Bob's own local rules may still use Bob's full local facts. If Bob writes a rule
that exposes Group `X` behavior based on private Group `Y`, that is Bob's local
declassification policy.

## Rejection examples

- A selector module that defines `SelectHave/1` but not `SelectAdvertised/2` is
  invalid under the standard selector facet.

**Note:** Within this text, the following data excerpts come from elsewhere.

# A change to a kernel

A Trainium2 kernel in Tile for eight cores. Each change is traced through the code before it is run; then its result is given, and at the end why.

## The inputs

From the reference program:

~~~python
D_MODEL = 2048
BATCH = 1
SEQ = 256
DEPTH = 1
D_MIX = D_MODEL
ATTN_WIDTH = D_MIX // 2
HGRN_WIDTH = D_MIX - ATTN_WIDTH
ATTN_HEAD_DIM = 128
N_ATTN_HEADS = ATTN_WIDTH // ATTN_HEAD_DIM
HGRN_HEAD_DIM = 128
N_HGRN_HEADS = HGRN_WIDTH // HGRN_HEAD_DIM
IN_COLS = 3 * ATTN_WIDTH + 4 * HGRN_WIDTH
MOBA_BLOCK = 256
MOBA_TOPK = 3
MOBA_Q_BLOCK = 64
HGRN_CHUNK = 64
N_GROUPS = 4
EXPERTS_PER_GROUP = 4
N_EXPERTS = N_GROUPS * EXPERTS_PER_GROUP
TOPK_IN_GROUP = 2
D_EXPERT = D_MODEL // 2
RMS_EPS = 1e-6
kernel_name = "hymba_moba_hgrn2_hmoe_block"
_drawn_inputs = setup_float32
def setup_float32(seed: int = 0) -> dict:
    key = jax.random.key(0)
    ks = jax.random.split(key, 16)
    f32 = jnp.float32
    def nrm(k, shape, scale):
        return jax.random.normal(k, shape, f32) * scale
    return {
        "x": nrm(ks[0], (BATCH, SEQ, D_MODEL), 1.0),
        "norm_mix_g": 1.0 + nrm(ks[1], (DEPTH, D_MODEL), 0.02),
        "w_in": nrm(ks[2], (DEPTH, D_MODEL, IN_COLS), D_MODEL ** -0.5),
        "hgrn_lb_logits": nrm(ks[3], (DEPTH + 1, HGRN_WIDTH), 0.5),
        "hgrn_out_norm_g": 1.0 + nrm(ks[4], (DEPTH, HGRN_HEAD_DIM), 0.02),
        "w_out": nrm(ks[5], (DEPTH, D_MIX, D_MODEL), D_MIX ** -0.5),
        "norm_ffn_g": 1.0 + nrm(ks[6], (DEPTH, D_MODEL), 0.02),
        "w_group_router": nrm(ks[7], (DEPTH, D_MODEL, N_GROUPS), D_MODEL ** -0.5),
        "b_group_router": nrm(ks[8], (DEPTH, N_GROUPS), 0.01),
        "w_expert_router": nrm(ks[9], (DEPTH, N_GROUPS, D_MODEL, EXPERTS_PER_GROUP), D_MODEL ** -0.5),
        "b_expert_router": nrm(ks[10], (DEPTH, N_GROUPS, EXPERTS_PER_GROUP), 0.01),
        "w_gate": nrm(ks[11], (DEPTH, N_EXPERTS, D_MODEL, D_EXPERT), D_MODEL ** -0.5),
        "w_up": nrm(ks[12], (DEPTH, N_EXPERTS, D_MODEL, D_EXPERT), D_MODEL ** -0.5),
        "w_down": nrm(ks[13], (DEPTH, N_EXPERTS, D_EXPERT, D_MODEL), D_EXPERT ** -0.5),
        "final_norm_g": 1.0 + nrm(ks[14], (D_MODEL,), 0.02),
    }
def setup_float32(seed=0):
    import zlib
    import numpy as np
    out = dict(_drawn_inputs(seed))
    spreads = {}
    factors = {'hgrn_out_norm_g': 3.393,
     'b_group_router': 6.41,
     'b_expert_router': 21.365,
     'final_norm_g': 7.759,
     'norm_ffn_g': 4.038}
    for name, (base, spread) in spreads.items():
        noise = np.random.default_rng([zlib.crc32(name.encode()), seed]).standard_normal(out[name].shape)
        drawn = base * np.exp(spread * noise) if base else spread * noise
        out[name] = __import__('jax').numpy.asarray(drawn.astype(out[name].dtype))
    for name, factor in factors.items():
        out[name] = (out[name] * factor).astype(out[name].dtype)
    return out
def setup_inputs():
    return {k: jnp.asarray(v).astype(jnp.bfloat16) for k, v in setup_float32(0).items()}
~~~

- A selector exchange module that defines `MaySend/1`, `MayRequest/1`, `CanQueryRecord/2`,
  or a generated operand-scope prefix is invalid unless a profile explicitly
  permits it.
- A binary merge implementation that treats identical canonical bytes from
  different origins as semantically interchangeable is invalid under
  origin-aware semantics.
- A peer-origin operand that references another operand's private scoped helper
  is invalid.
- Treating peer-authored flat rules as trusted local policy without origin/facet
  metadata and query-view enforcement violates this profile.